If you had to summarize the piece in one movement, it would be the last. The music at first marches with more bark — and on Friday, good pomp — than bite. Surely this won’t be all? Then everything falls away. Pleading harmonic progressions circle back through the slow movement’s sanguine melody before giving up and pressing on.
Certain strains of Elgar can turn maudlin, and the accretions that have accumulated from a century’s worth of performances haven’t helped. In fact, it’s remarkable how well the concerto comes across once it’s stripped down. In his SF Symphony debut, Ferrández made this music noble, always and everywhere. Often, it was so soft you could at least imagine the sound of a pin dropping into the cacophony of coughs.
A collective sigh of relief came in the full-bodied music of Felix Mendelssohn’s “Scottish” Symphony. The work began during the 20-year-old composer’s walking tour of Scotland, the same trip that inspired The Hebrides overture. But with this symphony (numbered Third but in fact completed after his Fifth), he got stuck — for a dozen years.
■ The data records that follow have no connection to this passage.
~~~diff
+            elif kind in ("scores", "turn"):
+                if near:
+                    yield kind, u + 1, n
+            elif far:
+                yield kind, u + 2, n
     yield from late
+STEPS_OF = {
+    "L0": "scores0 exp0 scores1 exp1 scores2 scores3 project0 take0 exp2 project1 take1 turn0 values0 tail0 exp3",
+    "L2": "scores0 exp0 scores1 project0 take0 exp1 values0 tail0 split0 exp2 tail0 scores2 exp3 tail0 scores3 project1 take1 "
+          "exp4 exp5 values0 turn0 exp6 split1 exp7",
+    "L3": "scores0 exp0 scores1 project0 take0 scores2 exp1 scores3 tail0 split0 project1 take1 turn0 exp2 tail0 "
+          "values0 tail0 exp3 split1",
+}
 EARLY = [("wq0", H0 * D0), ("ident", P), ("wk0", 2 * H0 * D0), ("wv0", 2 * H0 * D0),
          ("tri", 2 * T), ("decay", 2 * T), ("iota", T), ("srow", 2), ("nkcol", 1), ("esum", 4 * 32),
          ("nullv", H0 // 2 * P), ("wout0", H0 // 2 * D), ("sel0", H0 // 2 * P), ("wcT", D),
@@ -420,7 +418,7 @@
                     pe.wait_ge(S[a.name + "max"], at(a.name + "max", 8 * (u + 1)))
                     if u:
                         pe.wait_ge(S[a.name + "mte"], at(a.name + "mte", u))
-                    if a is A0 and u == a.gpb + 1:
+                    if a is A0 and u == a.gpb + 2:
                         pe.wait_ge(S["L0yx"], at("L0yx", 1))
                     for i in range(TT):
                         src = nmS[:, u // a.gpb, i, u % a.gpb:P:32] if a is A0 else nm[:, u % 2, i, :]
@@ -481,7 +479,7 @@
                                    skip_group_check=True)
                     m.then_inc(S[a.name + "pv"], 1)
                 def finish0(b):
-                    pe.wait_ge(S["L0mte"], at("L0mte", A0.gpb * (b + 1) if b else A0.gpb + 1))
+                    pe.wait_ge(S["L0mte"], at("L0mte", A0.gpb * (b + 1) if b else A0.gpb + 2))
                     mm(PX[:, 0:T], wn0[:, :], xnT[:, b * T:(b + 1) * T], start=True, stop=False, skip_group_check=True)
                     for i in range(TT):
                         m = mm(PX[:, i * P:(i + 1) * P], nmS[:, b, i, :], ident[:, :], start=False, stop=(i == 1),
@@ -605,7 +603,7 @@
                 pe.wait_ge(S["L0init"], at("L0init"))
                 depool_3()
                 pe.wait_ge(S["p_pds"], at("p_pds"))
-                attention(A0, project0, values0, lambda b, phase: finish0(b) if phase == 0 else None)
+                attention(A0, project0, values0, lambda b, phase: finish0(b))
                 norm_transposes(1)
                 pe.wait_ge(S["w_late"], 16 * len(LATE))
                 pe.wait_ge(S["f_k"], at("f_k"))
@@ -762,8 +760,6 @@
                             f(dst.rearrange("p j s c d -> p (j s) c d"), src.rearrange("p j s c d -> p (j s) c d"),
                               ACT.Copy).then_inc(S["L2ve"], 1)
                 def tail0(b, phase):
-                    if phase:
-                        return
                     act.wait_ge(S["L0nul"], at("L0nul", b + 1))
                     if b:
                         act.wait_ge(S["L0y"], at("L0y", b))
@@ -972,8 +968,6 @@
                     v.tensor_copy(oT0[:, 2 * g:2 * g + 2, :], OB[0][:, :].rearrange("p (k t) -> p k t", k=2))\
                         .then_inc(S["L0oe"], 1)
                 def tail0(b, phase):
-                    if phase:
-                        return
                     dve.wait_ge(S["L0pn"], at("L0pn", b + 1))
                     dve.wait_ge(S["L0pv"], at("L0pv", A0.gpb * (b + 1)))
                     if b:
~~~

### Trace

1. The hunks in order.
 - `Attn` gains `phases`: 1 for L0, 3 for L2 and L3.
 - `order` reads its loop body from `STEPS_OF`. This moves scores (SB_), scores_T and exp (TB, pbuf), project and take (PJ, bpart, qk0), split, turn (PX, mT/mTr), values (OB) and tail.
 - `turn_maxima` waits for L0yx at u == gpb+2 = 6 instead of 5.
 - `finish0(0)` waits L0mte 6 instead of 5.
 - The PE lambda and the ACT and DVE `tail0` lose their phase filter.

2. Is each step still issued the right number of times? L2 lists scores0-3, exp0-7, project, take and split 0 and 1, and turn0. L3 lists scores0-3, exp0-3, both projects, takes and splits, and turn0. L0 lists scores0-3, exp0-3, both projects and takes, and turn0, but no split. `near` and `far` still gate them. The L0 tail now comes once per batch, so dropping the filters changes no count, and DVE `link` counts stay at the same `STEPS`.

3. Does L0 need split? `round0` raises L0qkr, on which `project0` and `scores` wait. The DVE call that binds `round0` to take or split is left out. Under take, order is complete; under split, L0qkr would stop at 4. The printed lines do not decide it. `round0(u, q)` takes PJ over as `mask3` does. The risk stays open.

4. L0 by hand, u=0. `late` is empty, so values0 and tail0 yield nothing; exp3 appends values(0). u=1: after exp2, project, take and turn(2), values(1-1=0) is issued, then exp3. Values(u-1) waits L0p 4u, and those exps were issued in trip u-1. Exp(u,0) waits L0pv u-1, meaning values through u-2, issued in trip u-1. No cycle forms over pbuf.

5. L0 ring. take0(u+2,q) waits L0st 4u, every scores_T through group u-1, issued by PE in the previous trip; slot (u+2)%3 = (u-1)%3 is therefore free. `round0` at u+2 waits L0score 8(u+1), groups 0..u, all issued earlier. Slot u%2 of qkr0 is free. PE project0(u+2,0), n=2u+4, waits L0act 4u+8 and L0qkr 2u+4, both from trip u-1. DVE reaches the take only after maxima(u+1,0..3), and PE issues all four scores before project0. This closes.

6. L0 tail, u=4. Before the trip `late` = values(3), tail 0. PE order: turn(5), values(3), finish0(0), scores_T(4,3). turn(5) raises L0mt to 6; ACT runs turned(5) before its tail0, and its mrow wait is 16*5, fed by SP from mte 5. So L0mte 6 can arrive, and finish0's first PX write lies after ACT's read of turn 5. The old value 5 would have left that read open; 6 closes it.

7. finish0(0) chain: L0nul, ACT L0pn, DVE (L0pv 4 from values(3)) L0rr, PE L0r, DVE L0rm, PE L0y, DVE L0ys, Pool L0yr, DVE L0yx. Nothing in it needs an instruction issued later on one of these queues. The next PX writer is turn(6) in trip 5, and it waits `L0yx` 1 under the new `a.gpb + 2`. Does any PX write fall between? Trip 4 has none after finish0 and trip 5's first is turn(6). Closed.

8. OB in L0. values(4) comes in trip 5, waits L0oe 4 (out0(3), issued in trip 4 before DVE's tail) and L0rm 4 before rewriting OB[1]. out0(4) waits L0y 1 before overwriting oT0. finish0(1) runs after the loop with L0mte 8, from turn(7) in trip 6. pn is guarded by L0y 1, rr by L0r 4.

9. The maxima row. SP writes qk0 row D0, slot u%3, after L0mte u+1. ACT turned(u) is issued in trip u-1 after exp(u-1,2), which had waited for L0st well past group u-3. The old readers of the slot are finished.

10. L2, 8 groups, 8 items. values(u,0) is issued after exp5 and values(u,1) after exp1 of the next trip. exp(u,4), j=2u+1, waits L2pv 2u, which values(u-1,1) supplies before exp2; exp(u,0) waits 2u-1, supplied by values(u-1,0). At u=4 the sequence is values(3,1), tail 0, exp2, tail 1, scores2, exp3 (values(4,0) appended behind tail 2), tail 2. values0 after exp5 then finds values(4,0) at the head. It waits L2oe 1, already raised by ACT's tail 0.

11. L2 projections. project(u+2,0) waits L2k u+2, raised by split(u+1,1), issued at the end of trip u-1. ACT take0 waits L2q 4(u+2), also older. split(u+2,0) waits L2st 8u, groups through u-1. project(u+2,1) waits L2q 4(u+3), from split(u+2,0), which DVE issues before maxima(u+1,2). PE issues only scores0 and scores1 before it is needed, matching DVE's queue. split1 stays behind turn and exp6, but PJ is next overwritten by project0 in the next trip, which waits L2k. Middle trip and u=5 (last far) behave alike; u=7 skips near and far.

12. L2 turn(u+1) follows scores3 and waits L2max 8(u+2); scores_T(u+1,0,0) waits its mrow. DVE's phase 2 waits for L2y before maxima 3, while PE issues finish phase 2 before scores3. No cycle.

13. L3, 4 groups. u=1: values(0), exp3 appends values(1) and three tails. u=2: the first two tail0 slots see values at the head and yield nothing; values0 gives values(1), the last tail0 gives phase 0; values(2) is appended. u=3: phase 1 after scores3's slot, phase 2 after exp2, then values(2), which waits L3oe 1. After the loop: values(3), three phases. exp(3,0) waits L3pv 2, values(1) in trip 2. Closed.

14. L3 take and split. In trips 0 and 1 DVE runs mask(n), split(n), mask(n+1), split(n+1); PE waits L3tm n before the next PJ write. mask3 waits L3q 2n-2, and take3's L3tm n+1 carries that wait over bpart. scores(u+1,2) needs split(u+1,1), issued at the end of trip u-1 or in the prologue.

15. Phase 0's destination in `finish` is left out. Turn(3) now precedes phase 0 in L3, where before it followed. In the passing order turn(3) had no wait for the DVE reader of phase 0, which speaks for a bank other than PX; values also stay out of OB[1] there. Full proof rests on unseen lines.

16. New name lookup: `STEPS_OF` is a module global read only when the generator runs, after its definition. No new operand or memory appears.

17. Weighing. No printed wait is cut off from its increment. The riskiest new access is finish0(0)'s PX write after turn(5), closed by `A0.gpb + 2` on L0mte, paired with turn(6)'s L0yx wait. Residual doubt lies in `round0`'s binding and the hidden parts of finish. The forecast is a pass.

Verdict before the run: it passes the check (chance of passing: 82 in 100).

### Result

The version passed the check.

You hear it in the finale’s coda, which transforms material from the first movement that has little to do with this fourth one.
Mendelssohn was a master of countermelody, so it was shame to lose the pizzicato in the slow movement, music as tender as a storybook. There was a certain muddiness throughout Friday’s performance. The orchestra’s sections were uniform, to be sure, only the articulation needed to be shorter, the strokes more spaced. But what sound New coaxed from the musicians. It was a plush, pretty scherzo, the merry melody’s accompaniment shining with the pride of industry.
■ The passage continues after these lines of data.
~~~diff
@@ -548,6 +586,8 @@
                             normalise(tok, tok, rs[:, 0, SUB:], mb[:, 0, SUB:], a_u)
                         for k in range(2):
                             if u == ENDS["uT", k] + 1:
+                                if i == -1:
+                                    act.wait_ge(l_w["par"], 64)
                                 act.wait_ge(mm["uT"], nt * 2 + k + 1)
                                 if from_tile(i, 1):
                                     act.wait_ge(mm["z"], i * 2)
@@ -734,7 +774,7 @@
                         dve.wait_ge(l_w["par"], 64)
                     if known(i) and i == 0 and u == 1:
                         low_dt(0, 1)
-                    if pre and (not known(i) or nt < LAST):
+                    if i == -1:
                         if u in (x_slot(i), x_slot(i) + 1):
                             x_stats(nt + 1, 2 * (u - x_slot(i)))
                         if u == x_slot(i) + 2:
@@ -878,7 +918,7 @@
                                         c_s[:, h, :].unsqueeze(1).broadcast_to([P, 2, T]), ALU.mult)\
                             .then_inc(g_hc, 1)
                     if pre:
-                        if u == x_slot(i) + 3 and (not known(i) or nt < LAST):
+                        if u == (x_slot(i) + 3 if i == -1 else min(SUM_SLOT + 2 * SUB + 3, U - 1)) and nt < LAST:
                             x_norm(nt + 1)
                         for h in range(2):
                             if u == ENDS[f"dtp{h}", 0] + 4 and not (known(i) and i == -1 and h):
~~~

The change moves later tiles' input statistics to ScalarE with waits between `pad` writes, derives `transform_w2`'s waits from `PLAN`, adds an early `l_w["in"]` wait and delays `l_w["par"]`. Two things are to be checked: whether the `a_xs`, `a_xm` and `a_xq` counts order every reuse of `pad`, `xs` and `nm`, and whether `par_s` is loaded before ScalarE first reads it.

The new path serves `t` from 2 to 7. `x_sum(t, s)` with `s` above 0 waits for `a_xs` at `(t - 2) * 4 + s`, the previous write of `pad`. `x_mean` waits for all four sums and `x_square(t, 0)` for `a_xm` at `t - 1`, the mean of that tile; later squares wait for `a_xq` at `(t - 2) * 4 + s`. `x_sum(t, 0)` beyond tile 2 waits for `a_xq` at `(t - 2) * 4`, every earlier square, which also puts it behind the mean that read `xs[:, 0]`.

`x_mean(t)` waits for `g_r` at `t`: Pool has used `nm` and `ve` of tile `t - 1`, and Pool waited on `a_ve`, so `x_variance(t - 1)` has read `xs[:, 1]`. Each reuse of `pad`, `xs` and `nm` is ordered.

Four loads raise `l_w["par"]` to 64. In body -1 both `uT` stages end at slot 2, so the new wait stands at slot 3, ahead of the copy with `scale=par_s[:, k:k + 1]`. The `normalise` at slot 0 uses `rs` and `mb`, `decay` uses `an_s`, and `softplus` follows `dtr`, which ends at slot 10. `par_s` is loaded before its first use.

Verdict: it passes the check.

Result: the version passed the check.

Beaming, if less boisterous than it might have, was the Overture by Grażyna Bacewicz. It’s always a treat to hear from this composer, who was born in 1909. After studying in Paris, she returned to her native Poland, making her living as a violinist but also writing fiction and composing as much as she could, including this piece, during the Nazi occupation. You get the sense she was made of tough stuff.
“Keep calm and carry on,” booms the timpani, whose pickup notes in Morse code spell “v” for “victory.” With can-do spirit and pitches crisp like primary colors, the harmonies adapt to the commotion. Just as the score stretches for a catnap — in lazing music, faintly French — it’s prodded along. Bacewicz didn’t indulge: Few of even her major works (which include a dozen concertos, seven string quartets, and four symphonies) exceed 20 minutes.
Under New’s baton, the strings were sprightly, delicate even. Days before the concert, New, who is principal conductor of the New Zealand Symphony Orchestra, stepped in to replace Marta Gardolińska (who withdrew due to a family illness). This overture wasn’t supposed to have been her piece, but she made it her own.